I didn’t know about this chemistry. not the best energy density but super high power and better cycle life and safety than anything else

o my god here’s a deal

at 2.4 volts nominal voltage this is more than a complete pack.

These things are super cool. They have awesome discharge and charge capability, but pretty poor energy density. They would be a great choice for a last mile board.

The hardest part is dealing with a really low cell voltage of 2.8-3V fully charged. The unfortunate result of the lower energy density is that these discharge to ~1.2V when empty, which is a 60% decrease in voltage, versus typical 18650’s which discharge from 4.2 to 3.4ish, which is a 20% decrease. Basically means you lose tons of top speed over the capacity of the battery, similar to lead acids. That being said, if you can keep the current draw to 1-5C they should perform similiarly to li-ions but with lower voltage.

Here is a great post by a very biased author about them. Even if this guy/girl really likes these batteries, the info is pretty accurate I think.

http://www.lithiumion-batterypack.com/lithium-titanate-battery.html

These things are kind of like a mix of lead acid, li-ion, and lipo. They have great charging and discharge capacity (like lipo), are very safe (like li-ion) and have lower per cell voltage (like lead acids).

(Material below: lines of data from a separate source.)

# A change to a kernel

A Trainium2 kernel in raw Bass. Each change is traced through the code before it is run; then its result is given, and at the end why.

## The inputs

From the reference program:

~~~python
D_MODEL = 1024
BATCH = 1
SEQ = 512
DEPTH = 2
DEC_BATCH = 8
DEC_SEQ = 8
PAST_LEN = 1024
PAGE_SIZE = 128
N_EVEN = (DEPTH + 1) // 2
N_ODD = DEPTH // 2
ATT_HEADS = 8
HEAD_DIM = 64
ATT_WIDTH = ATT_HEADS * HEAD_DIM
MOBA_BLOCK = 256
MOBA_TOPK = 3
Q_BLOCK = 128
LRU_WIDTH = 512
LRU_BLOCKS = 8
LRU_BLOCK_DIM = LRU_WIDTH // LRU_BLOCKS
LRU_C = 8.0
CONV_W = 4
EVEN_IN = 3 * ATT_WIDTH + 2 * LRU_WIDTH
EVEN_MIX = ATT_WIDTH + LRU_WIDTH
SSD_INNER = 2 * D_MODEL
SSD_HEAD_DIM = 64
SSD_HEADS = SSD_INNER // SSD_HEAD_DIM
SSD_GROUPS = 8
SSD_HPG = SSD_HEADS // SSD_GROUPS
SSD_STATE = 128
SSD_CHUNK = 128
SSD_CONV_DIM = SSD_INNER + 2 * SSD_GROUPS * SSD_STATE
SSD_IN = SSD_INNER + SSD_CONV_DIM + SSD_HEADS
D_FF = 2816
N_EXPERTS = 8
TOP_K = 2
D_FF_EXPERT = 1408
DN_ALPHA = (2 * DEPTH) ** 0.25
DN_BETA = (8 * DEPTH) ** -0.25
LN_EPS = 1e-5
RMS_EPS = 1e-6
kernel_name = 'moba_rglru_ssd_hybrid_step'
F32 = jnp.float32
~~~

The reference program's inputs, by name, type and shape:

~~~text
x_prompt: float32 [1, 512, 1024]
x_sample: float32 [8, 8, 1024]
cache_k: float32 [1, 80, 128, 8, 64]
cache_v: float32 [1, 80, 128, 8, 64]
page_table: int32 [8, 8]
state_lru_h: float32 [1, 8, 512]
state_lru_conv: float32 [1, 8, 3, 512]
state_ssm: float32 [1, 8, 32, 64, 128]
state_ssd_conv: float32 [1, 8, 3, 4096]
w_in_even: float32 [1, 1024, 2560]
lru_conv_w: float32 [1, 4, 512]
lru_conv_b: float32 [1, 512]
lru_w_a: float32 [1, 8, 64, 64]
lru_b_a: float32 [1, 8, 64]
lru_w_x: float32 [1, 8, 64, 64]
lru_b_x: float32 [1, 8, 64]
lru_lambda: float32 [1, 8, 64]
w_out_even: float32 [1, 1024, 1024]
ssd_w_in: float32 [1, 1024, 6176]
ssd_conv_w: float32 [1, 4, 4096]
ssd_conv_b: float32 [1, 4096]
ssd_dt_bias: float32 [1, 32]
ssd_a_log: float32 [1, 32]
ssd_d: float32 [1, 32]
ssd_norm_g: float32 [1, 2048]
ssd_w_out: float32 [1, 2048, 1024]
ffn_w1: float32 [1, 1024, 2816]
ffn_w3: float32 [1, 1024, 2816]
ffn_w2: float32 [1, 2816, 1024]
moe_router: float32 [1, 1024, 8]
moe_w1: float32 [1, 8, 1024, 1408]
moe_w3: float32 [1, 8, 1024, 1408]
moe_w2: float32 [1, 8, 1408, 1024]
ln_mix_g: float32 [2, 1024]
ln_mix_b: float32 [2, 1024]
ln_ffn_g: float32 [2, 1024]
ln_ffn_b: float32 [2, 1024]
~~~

edit - the charge voltage is 3.0v, and they probably shouldn’t be discharged at anything above 1-2C as you can see from the voltage-discharge curves

They would be viable with a voltage step up probably, get a 11s pack and always bring it to 40v or something

That’s a cool idea worth experimenting with, but I would probably advise against that with these

Buck/boost and similiar work for pretty much only Lipo’s as they have much higher discharge capacities and do not voltage sag as badly as other types of batteries. As you increase the voltage step, more current has to be drawn from the battery with those converters, and you can get a runaway situation when the battery gets near the end of its discharge cycle, especially with these since the voltage sags so quickly at anything above 1-2C. When you get near the end or punch the throttle and voltage sags, the converter will try everything in its ability to keep the voltage you are trying to get, which pulls more current, which lowers the voltage even more, and GG battery haha

I might be mistaken though, the voltage converters i’ve used have always been sketchy to use in any situation other than one where it is controlled with a power supply and used to control a pretty much constant current draw (as an example, I use one for my 3d printer’s heated bed that runs at 24V from my PSU’s 12v)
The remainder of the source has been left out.